É uma aliança fecunda, a desta Escola de Serviço que é o Hospital com essa Pedagogia do Serviço, que é
o Escutismo e, de um modo singular o há de ser, o Escutismo Católico. (…) O serviço dos membros do
Corpo Nacional de Escutas permite, como verificámos, que muitos mais Doentes, em cada manhã de
Domingo, possam celebrar o Dia do Senhor. Também esta razão, primeira entre todas, nos leva a
solicitar a continuidade da parceria.
Esta é uma prática regional que teve início em outubro de 2007 e ainda hoje subsiste, embora
com menor frequência. Foram muitos os agrupamentos e os escuteiros que por lá passaram. Quantos
exatamente? Não importa, pois o serviço não se quantifica e o bem feito não se mede. Não porque não
saibamos contar ou medir, mas porque os verdadeiros efeitos de qualquer boa ação estão para lá do nosso
conhecimento. Pode-nos parecer pouco; no entanto, pouco é sempre mais do que nada!

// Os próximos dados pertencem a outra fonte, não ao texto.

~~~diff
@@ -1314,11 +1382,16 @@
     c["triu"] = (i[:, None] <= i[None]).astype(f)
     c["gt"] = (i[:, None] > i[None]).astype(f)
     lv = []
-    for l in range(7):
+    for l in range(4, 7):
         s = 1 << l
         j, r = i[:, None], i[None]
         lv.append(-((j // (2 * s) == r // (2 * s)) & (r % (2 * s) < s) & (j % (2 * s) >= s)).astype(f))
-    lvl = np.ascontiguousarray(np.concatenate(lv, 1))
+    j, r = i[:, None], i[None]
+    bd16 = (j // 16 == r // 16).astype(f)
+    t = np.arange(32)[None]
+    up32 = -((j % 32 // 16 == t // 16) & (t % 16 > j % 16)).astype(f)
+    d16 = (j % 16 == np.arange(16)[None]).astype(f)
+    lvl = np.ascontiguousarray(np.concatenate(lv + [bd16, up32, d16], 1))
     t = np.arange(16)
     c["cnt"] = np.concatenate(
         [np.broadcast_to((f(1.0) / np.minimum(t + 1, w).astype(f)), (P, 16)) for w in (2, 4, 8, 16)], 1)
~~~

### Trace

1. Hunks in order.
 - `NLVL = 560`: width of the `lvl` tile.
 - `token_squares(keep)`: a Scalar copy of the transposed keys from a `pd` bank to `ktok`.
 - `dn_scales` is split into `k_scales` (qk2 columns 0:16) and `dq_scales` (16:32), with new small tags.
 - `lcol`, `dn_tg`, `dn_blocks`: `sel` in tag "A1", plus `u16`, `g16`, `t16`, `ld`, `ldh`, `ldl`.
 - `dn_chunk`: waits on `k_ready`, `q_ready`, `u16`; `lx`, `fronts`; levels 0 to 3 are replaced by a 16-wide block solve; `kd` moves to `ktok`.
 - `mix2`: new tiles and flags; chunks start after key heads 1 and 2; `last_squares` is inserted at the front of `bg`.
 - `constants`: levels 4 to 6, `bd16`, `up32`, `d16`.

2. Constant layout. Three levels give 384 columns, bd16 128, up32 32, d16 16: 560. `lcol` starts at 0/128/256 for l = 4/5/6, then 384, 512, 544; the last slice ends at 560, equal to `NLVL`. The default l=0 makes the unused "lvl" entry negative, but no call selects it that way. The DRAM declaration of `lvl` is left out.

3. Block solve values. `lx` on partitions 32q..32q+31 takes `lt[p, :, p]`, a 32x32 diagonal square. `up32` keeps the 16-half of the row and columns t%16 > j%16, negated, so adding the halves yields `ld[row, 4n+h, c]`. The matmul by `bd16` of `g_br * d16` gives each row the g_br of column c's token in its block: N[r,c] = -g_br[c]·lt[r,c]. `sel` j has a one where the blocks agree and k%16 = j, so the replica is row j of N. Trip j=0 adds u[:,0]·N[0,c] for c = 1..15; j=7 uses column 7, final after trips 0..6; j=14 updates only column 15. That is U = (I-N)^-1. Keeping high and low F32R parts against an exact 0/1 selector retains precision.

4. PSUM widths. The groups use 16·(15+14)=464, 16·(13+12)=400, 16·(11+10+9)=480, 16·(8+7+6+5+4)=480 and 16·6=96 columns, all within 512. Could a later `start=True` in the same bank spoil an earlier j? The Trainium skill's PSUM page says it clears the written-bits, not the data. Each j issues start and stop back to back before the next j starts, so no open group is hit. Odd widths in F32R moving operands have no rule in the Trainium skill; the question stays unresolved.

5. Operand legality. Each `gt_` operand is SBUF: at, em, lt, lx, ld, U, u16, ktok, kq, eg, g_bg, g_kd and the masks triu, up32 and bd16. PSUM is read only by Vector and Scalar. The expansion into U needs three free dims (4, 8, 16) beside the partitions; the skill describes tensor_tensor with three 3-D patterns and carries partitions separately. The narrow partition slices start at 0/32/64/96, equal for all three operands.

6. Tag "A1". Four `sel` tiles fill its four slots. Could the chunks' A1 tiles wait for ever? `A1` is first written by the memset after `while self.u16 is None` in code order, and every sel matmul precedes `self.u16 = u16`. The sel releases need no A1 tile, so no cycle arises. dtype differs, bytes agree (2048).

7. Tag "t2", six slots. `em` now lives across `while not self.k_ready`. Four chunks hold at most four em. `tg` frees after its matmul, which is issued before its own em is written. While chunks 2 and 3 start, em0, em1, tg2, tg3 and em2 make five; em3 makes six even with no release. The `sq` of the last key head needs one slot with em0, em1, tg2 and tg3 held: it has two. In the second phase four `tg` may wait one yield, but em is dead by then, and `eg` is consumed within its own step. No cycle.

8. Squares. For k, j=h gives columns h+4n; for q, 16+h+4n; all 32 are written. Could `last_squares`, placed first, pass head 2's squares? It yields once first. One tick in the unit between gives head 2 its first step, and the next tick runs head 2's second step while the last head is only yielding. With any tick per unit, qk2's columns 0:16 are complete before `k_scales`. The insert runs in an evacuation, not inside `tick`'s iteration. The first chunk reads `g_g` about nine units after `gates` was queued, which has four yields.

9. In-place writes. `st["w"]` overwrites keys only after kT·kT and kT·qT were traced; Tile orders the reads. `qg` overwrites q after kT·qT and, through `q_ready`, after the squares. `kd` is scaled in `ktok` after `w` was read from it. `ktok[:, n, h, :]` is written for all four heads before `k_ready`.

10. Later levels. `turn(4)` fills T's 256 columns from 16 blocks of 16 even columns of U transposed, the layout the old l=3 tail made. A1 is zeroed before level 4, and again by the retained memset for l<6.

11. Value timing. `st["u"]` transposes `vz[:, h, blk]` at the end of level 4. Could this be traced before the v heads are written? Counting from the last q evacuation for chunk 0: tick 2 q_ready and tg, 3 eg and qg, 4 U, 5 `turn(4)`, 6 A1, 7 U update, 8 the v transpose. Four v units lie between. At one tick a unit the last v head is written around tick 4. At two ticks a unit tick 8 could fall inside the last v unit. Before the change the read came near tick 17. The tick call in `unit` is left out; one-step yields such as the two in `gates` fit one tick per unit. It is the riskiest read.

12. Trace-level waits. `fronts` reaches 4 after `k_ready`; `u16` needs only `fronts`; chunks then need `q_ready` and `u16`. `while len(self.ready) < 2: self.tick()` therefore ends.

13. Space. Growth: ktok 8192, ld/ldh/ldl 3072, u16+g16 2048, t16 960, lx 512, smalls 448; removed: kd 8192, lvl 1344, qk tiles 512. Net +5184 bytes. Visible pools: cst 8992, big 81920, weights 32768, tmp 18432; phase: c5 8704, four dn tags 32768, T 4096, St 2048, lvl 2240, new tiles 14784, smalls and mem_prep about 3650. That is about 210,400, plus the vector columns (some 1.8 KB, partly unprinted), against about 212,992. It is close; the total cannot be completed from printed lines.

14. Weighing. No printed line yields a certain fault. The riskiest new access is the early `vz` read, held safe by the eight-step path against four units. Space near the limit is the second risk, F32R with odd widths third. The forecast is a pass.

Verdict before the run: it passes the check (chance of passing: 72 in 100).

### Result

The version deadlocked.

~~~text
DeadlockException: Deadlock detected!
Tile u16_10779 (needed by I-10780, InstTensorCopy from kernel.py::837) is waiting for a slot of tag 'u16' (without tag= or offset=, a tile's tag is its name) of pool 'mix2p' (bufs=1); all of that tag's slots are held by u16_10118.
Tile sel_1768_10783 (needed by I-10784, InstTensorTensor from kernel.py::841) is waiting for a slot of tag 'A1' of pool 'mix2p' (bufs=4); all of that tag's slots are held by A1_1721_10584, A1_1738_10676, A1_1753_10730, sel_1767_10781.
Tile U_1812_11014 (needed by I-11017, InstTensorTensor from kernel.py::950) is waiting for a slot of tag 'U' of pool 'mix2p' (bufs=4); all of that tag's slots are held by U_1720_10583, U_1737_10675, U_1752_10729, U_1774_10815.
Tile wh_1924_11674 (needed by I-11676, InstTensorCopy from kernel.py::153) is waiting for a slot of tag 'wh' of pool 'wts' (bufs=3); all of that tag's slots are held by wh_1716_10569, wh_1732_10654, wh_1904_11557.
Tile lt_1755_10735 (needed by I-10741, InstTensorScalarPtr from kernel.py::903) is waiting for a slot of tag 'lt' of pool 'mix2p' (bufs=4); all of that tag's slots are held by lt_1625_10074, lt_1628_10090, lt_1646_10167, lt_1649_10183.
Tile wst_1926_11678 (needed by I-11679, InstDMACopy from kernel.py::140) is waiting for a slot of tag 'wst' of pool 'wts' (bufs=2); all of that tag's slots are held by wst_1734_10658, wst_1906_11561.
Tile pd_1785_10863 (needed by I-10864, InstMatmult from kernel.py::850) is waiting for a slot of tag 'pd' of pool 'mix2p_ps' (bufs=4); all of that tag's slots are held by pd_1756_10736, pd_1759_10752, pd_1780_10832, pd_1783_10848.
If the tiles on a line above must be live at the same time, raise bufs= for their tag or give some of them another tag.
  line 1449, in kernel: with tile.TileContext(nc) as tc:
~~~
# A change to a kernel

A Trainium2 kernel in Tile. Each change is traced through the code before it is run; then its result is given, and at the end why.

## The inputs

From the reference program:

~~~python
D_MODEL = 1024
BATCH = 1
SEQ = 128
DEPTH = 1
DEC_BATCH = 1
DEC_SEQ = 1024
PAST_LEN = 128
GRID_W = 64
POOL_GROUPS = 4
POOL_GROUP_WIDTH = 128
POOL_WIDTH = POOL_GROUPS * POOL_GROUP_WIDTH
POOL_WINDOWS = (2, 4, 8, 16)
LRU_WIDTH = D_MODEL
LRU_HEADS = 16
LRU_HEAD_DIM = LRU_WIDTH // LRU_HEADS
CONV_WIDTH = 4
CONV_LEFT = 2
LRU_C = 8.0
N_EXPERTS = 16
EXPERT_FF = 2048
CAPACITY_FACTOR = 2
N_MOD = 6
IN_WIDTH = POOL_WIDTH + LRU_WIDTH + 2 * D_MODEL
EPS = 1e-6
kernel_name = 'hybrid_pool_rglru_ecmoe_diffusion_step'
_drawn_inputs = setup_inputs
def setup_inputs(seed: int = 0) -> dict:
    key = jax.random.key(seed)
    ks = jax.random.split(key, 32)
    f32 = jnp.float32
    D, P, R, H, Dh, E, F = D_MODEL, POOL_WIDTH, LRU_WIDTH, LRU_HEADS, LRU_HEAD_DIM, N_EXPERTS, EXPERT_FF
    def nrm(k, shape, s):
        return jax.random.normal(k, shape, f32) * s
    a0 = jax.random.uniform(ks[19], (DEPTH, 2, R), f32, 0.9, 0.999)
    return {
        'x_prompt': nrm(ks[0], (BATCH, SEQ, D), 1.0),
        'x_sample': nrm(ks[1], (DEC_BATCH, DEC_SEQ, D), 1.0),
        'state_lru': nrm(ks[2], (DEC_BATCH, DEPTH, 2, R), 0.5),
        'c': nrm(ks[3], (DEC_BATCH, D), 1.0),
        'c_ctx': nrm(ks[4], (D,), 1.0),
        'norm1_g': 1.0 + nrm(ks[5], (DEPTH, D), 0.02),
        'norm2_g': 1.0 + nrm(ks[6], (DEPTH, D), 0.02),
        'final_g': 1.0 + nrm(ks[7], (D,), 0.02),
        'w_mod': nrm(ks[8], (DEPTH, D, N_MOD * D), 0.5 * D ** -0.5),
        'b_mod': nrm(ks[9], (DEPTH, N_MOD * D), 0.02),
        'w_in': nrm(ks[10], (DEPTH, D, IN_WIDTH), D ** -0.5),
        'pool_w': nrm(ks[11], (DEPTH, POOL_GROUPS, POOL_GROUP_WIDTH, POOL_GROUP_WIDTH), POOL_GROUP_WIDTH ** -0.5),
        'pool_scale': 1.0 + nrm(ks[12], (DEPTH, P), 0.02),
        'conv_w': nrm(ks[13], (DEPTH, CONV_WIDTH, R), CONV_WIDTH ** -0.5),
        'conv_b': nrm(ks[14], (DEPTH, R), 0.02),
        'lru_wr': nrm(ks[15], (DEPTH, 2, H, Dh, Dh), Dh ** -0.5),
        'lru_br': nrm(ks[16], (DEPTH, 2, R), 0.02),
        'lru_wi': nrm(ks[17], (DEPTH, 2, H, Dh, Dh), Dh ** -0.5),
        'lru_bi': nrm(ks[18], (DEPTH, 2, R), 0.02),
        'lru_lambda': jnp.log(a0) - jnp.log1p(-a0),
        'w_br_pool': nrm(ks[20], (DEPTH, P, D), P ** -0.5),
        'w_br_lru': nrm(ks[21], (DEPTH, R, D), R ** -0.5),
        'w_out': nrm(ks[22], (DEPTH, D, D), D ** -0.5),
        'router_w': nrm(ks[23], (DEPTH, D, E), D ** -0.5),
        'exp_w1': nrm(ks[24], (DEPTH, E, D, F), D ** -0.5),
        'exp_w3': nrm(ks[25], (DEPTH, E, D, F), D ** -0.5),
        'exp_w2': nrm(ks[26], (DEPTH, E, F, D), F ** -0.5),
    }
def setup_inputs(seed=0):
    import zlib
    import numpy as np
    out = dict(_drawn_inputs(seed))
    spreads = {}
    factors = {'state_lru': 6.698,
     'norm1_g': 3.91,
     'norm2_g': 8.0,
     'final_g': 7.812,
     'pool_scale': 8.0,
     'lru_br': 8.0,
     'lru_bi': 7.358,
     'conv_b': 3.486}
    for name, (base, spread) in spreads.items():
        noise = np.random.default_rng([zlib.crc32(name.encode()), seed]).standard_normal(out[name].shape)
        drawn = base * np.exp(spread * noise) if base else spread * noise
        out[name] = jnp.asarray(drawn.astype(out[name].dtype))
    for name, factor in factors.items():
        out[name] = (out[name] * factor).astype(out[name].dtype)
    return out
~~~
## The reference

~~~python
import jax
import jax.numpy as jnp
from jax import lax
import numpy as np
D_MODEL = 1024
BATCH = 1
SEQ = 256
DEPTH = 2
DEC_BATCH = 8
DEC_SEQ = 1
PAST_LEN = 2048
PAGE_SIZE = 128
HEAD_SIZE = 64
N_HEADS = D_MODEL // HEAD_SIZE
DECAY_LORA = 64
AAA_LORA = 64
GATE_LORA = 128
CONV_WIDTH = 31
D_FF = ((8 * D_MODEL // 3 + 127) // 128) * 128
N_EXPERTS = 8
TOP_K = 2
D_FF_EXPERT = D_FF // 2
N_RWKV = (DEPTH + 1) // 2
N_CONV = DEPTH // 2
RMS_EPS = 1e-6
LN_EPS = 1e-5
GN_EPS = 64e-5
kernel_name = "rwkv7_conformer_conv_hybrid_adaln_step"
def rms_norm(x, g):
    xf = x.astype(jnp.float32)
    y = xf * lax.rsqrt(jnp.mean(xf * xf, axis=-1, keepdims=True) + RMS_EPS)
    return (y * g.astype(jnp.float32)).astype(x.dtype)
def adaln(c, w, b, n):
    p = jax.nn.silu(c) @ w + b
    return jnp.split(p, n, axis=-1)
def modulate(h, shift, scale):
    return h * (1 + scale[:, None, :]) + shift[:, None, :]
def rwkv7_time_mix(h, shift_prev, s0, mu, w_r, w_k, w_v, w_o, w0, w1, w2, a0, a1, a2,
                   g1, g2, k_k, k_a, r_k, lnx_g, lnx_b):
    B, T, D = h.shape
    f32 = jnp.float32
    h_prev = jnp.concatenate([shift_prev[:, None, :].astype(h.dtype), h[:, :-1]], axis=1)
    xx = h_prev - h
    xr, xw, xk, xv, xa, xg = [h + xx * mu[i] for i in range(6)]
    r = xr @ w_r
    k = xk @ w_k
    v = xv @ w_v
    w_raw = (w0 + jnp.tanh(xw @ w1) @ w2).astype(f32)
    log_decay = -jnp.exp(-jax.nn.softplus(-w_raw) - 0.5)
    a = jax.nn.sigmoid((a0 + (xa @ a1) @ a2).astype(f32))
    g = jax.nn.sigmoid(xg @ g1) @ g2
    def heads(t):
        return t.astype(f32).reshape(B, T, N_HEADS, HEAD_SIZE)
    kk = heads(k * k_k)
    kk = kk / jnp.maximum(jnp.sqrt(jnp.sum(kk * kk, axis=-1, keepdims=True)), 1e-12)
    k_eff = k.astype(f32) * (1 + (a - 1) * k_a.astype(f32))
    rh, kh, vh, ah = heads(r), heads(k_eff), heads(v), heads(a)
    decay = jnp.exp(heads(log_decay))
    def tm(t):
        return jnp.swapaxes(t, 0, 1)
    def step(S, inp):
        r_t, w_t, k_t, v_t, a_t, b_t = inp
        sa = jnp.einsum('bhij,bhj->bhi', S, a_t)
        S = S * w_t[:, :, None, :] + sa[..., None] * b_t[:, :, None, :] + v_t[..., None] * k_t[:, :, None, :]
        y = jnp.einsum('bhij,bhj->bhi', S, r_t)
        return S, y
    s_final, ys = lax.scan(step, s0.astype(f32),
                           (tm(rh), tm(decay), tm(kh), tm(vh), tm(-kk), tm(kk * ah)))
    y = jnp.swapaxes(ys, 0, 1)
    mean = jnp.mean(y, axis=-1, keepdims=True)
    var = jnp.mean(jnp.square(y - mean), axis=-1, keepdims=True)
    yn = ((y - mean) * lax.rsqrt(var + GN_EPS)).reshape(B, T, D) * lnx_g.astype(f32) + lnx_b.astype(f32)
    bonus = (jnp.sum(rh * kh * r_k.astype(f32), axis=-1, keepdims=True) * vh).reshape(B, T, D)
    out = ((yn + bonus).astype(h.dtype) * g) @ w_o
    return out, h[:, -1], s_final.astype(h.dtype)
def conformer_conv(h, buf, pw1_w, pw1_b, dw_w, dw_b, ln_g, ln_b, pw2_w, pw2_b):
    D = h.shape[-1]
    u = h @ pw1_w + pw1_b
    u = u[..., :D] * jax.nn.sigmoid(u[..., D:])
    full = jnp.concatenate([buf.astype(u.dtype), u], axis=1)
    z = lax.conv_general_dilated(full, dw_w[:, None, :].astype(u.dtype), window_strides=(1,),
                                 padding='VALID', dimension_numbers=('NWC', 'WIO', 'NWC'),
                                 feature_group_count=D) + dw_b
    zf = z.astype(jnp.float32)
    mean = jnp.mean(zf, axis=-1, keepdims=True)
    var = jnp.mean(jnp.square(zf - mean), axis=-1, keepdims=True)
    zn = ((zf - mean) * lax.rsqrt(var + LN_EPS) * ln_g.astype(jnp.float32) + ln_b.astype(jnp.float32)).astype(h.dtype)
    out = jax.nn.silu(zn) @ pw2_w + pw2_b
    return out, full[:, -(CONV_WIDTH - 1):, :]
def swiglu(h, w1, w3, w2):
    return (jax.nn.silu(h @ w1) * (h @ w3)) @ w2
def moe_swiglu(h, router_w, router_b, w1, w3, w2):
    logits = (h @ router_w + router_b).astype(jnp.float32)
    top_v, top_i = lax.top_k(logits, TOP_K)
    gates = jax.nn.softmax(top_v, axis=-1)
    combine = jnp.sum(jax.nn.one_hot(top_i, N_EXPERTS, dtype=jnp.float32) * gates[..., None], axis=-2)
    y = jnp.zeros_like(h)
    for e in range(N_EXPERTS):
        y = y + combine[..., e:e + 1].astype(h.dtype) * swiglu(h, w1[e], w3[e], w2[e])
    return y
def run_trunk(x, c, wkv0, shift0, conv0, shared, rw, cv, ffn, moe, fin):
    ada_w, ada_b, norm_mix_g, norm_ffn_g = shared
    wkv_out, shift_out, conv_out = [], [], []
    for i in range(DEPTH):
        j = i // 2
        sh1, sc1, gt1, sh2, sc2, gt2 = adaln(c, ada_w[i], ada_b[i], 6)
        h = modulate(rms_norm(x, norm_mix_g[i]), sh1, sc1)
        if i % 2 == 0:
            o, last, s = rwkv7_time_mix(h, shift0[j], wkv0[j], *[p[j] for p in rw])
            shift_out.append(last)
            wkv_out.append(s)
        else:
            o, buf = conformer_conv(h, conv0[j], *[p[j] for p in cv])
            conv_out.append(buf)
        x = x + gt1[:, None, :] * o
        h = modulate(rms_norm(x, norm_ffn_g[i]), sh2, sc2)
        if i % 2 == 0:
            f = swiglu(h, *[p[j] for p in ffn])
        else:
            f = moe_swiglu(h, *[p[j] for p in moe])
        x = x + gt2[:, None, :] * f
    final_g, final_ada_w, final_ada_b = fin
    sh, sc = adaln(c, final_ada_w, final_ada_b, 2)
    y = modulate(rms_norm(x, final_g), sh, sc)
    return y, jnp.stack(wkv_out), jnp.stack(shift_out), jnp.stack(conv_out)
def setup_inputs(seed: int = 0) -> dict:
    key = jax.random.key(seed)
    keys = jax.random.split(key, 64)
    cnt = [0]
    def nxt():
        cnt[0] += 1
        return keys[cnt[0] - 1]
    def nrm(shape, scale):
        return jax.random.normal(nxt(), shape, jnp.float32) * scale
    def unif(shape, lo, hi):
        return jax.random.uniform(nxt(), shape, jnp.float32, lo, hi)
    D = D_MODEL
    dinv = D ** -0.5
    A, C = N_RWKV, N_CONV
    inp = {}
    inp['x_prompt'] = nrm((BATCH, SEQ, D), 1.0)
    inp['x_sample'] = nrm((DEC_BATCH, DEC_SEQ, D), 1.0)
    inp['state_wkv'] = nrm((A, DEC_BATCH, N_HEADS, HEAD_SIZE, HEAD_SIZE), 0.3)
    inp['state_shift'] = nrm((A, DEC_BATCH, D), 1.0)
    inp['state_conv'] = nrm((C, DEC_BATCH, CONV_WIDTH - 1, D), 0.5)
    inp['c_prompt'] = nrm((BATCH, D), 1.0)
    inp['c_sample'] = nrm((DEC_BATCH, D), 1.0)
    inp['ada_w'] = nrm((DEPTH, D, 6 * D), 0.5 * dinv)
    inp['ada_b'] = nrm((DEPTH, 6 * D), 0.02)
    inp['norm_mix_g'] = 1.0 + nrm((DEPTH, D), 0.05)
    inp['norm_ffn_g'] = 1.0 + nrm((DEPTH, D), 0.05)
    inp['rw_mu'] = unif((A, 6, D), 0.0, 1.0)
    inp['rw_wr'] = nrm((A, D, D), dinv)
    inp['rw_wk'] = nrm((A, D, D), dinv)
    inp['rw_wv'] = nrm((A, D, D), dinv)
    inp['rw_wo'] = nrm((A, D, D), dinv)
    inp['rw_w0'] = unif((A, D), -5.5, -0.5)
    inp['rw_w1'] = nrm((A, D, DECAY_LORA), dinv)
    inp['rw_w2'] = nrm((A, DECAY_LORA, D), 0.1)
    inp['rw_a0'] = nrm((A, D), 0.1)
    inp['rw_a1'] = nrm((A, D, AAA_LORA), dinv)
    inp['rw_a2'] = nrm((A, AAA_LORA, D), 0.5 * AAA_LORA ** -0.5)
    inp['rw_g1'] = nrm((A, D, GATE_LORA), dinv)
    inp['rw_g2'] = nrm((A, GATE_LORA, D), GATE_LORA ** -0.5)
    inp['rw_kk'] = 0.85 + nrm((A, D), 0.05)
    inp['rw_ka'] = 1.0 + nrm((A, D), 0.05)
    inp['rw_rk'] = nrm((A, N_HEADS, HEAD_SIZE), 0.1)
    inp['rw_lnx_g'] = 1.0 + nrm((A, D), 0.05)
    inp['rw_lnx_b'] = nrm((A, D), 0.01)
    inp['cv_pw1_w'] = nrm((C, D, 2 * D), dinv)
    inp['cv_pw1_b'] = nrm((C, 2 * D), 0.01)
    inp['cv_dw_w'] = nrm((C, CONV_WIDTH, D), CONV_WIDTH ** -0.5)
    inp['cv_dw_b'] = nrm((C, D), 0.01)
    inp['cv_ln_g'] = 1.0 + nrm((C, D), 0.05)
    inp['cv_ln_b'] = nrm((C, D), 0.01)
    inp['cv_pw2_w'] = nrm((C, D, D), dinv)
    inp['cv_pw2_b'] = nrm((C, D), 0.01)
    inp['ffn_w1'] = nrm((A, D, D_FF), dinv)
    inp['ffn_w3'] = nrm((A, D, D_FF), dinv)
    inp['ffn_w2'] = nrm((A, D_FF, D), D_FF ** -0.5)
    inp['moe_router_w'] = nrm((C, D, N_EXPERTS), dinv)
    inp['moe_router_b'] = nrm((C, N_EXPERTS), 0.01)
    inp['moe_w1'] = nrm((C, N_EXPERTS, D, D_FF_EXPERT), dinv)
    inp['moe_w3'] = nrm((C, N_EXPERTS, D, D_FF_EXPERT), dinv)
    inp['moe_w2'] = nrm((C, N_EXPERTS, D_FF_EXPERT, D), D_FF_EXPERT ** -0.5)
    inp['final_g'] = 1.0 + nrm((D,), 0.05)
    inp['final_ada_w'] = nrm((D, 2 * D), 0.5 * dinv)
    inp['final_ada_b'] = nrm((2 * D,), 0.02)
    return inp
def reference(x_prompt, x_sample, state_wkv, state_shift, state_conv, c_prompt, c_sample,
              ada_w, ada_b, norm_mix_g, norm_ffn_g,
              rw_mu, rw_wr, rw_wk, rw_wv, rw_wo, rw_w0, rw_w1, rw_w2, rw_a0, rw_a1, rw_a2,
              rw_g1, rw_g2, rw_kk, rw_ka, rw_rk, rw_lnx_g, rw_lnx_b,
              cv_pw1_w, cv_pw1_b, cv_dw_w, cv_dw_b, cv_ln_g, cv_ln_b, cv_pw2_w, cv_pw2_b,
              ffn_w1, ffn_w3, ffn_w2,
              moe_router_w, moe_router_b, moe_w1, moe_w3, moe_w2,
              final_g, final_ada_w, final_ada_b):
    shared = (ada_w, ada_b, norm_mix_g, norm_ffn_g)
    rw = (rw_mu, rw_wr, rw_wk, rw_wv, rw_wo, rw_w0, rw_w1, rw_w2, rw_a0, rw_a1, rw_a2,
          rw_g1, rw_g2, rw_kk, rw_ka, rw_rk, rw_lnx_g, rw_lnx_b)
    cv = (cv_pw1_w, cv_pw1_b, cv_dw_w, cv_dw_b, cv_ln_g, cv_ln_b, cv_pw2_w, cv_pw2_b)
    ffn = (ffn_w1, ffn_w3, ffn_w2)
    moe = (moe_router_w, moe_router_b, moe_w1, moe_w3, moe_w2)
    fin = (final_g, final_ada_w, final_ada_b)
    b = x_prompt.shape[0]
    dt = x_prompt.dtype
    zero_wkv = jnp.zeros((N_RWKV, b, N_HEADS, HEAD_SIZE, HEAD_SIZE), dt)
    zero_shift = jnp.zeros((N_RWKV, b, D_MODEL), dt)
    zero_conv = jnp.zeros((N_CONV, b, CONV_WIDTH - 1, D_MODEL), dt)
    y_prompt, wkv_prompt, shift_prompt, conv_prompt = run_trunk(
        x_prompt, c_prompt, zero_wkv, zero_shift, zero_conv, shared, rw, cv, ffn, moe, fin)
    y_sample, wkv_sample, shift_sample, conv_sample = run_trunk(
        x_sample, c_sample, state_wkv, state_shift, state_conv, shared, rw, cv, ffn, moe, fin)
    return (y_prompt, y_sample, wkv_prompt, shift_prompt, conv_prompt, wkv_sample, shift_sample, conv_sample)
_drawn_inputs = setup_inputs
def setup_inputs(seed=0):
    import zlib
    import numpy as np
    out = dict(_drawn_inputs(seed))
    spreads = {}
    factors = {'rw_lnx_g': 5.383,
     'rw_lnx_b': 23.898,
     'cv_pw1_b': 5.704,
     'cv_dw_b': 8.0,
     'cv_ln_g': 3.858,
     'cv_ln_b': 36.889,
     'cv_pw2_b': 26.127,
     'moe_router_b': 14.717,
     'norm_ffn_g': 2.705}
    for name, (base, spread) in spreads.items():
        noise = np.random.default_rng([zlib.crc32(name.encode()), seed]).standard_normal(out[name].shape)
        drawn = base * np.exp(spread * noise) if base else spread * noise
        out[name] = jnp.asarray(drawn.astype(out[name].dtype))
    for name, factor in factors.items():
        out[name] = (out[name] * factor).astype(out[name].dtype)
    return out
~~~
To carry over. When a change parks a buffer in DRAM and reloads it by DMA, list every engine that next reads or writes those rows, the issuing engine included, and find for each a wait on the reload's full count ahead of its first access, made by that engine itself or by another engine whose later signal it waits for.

Recordemos o que nos diz Baden-Powell a propósito da solicitude para com os outros: “Utiliza
os teus talentos em benefício dos outros mais do que em benefício próprio, e estarás a continuar o
trabalho do Senhor e a descobrir o que é a verdadeira felicidade.”
Apresento esta ação de cooperação regional com a Capelania do Hospital de São João no Porto
como exemplo de interação com a sociedade, potenciadora de oportunidades educativas que tocam no
mais íntimo da pessoa. E igualmente como uma prática inovadora pois bebe na fonte da Boa Nova e
dirige-se aos mais novos.
Estar com (os mais frágeis) … Ser presença (amorosa de Deus) … Servir!